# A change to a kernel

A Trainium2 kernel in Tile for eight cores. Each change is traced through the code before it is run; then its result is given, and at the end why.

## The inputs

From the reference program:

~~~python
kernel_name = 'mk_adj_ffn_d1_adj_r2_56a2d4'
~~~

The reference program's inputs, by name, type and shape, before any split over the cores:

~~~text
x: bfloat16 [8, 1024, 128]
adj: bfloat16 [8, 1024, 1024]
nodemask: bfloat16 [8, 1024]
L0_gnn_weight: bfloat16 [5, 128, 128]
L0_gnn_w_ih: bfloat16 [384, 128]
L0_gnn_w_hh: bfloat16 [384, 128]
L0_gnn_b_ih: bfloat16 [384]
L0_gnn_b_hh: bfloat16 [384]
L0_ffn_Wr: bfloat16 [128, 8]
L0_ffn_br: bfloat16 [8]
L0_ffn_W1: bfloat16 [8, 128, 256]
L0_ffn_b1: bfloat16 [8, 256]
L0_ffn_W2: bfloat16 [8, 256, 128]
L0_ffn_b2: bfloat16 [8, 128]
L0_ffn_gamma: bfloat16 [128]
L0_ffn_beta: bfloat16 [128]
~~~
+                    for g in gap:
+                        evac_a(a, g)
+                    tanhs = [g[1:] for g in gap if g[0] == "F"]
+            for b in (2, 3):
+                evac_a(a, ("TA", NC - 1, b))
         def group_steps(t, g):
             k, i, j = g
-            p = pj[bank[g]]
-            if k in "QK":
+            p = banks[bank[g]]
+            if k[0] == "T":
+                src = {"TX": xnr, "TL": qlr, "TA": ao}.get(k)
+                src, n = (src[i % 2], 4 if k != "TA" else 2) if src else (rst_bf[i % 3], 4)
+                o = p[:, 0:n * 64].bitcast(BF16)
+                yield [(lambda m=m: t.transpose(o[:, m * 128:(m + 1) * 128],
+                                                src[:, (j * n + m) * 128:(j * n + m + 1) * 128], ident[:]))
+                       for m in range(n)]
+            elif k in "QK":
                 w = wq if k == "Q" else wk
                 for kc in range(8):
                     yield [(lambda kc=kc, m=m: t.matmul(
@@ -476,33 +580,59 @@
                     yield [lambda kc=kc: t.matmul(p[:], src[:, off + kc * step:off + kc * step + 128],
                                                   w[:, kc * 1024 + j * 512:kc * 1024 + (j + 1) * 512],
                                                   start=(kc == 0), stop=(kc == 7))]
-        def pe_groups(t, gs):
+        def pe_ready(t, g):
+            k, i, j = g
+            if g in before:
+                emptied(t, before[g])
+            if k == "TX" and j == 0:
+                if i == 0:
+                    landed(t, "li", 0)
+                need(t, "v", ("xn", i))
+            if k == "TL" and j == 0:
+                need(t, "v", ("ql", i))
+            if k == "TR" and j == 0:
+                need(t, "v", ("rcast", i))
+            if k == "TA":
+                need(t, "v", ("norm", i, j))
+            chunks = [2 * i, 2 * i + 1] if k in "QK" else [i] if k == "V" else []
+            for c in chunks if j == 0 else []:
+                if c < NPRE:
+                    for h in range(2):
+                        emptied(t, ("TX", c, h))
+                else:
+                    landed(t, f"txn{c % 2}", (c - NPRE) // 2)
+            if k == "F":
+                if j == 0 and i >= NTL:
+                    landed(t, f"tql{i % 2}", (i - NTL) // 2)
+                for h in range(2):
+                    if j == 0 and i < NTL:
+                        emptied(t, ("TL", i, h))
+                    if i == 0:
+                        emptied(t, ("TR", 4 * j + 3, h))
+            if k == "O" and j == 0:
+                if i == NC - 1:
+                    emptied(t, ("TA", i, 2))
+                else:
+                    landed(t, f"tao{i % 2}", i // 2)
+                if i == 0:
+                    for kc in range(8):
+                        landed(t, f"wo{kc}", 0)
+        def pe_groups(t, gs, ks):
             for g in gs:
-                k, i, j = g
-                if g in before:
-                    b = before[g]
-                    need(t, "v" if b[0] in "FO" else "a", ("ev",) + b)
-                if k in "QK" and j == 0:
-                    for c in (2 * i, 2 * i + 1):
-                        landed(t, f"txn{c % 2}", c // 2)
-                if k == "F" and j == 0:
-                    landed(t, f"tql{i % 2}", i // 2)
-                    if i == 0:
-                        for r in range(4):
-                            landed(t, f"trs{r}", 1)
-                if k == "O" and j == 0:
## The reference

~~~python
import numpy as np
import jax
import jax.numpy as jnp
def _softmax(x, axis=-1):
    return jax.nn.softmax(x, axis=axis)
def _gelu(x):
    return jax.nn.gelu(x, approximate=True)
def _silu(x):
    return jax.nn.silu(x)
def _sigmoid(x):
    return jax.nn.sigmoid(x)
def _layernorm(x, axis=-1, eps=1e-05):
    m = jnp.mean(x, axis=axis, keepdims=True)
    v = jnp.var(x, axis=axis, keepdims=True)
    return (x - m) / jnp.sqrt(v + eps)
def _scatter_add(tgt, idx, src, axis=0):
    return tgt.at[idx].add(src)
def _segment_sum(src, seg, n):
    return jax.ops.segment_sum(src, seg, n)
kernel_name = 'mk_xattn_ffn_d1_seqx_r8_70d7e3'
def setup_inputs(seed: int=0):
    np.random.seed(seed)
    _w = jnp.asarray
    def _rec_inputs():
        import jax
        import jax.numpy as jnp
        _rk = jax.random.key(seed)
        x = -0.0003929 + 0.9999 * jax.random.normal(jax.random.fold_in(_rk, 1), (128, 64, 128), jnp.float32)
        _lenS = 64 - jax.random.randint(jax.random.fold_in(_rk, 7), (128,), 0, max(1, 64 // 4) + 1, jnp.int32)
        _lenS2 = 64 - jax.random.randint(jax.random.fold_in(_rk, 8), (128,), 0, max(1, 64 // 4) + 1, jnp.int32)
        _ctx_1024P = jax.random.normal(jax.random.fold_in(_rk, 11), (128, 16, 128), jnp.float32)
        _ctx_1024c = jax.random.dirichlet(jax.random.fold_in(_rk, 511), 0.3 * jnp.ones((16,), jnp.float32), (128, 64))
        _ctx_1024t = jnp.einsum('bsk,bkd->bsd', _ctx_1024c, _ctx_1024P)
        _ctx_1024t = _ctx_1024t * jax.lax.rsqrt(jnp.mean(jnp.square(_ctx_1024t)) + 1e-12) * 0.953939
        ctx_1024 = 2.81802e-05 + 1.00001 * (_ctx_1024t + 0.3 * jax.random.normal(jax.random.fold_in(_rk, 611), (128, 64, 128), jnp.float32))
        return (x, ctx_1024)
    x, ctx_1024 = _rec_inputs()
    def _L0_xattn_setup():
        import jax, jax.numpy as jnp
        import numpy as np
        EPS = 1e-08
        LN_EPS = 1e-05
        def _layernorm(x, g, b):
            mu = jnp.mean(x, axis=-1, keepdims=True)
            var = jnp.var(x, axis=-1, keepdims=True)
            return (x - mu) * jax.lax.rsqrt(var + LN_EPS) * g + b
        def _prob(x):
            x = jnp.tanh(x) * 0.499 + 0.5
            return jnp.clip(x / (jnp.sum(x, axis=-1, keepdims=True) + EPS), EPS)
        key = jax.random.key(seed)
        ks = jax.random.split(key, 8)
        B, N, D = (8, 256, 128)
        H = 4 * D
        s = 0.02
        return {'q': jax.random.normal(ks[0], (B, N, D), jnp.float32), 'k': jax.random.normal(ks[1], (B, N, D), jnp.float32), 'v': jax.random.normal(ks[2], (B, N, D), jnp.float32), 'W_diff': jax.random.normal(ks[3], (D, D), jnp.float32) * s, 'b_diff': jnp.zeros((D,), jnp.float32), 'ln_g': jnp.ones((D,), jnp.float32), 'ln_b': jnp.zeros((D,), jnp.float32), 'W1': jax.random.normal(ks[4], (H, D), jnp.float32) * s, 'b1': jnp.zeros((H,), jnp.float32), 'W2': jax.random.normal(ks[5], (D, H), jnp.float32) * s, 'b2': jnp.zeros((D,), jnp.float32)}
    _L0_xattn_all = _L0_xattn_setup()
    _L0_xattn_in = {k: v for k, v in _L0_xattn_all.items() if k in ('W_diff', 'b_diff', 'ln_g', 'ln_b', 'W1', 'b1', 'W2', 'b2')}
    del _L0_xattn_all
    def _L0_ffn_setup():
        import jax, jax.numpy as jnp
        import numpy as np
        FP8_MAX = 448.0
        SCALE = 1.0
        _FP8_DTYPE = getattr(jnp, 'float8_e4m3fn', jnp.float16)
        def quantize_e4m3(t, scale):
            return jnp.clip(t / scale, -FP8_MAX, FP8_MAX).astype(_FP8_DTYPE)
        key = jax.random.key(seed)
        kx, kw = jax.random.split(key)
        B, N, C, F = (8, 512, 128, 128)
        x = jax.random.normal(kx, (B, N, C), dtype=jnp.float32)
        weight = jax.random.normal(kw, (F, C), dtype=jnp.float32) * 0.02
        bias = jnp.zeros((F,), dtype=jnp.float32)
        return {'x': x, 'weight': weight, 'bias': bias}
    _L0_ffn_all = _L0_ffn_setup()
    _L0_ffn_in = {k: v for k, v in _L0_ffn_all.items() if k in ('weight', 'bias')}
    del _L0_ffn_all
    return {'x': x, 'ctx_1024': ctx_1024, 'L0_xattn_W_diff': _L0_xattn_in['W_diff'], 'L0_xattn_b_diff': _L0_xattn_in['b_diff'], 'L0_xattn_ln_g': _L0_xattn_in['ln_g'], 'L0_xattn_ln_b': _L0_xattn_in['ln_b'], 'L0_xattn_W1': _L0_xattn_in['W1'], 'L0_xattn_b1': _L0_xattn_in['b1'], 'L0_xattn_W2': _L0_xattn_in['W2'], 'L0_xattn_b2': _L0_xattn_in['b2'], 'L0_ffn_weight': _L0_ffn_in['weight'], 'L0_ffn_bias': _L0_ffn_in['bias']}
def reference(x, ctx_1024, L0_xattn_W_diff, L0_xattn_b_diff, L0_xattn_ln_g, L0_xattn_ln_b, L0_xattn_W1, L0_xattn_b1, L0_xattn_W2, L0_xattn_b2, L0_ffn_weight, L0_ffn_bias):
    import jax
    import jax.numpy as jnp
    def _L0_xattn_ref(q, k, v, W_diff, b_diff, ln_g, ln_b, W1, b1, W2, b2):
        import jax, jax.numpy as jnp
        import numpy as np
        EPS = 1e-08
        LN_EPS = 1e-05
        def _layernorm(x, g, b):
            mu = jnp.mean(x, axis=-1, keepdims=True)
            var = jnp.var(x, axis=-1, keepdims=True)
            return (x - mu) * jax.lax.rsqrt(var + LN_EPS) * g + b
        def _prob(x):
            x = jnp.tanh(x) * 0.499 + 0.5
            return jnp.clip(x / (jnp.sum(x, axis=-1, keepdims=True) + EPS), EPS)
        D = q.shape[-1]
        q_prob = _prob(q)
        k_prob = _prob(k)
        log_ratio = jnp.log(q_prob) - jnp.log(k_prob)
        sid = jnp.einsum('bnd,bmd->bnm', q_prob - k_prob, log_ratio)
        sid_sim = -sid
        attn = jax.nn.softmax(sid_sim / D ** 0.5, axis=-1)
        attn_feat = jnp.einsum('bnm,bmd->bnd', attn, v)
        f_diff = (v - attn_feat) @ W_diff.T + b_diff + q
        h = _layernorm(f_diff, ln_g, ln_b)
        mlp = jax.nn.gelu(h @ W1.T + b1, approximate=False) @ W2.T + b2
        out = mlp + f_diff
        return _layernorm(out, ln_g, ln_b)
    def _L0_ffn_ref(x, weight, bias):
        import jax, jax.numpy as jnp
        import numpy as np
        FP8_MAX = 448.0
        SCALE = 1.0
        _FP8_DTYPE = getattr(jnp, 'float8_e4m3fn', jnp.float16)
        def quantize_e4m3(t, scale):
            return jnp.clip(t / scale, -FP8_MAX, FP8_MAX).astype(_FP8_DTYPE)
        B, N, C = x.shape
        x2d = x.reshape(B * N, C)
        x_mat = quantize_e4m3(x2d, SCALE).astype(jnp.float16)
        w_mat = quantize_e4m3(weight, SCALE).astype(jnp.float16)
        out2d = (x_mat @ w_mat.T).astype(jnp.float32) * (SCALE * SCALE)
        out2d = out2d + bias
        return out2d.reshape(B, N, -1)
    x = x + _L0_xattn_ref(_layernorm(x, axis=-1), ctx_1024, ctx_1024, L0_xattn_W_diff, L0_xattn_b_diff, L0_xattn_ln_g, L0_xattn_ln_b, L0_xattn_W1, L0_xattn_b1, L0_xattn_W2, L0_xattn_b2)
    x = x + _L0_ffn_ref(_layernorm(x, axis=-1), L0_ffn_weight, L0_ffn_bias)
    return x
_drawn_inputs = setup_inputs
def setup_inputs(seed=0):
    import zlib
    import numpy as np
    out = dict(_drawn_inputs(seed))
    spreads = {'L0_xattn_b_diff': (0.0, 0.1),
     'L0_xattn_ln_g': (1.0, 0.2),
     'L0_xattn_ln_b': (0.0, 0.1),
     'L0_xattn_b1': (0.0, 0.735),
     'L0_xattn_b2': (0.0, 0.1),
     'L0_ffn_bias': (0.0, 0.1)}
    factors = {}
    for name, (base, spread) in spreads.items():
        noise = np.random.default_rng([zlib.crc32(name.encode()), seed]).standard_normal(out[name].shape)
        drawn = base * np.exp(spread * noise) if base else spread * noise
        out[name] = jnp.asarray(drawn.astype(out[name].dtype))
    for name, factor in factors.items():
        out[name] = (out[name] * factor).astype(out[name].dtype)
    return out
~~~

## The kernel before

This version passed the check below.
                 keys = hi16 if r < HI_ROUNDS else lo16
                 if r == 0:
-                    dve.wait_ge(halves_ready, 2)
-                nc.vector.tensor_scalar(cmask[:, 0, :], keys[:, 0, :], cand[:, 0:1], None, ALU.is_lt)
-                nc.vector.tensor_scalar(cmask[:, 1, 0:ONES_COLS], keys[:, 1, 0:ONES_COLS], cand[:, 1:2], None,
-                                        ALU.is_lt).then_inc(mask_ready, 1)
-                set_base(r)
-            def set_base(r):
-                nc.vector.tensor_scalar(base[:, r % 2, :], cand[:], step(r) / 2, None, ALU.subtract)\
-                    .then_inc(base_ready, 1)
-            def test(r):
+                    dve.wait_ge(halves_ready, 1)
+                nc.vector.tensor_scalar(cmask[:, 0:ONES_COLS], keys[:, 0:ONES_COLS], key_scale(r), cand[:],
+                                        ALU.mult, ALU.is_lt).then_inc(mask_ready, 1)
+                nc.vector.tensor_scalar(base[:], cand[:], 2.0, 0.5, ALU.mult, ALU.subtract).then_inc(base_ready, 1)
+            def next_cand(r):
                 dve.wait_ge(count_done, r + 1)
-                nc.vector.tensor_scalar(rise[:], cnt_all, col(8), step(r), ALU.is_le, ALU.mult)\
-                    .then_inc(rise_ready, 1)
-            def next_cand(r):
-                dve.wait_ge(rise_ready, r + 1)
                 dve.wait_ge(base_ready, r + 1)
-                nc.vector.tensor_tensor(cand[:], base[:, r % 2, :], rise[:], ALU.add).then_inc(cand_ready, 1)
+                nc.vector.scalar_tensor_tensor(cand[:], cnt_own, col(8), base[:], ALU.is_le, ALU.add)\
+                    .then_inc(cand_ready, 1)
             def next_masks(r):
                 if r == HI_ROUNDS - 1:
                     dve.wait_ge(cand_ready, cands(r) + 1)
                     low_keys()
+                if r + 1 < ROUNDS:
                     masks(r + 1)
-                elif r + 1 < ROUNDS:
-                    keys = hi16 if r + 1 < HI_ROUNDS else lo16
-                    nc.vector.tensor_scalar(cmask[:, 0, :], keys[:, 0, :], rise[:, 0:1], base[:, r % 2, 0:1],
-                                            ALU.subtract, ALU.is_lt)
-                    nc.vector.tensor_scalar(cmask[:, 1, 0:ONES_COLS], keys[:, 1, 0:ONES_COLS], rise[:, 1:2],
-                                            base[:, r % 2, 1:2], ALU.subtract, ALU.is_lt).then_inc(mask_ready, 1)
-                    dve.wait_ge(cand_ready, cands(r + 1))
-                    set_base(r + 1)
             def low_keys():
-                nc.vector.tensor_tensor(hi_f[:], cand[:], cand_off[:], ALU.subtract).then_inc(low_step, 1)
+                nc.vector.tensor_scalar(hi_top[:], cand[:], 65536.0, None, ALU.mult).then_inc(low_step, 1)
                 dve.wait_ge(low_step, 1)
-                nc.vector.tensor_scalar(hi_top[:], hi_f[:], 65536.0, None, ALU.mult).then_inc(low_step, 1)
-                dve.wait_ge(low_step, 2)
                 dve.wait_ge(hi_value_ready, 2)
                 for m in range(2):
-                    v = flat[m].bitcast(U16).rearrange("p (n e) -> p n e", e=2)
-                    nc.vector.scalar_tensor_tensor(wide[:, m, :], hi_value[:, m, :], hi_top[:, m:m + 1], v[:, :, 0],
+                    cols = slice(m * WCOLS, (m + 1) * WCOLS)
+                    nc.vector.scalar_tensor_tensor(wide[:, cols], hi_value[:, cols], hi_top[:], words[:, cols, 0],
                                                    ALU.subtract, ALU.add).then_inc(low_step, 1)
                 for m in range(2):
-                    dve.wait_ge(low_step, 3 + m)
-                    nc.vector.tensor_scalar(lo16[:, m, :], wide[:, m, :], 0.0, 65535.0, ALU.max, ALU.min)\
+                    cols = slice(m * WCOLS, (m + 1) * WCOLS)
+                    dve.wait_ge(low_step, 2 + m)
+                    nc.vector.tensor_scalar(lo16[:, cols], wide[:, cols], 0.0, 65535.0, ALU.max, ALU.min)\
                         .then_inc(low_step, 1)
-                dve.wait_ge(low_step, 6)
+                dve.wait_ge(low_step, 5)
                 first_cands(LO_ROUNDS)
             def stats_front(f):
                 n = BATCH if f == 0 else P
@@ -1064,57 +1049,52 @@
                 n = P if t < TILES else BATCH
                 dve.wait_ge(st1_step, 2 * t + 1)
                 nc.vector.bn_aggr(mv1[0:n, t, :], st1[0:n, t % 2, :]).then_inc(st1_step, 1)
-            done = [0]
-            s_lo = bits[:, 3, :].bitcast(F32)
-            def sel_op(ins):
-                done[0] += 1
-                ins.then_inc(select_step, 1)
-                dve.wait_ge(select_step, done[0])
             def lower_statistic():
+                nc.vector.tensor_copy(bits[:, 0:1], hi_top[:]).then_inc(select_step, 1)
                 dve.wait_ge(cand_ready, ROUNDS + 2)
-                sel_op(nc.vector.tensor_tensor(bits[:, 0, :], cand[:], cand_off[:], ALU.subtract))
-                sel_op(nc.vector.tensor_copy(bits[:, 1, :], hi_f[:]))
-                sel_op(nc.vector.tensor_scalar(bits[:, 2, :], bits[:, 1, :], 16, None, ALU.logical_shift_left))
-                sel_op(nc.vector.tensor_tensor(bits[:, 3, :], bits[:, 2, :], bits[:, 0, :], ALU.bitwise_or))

==*==

EXERCISE DESCRIPTION: Above are the entries; copy every line among them that contains the word "program".

TASK ANSWER:
From the reference program:
The reference program's inputs, by name, type and shape, before any split over the cores:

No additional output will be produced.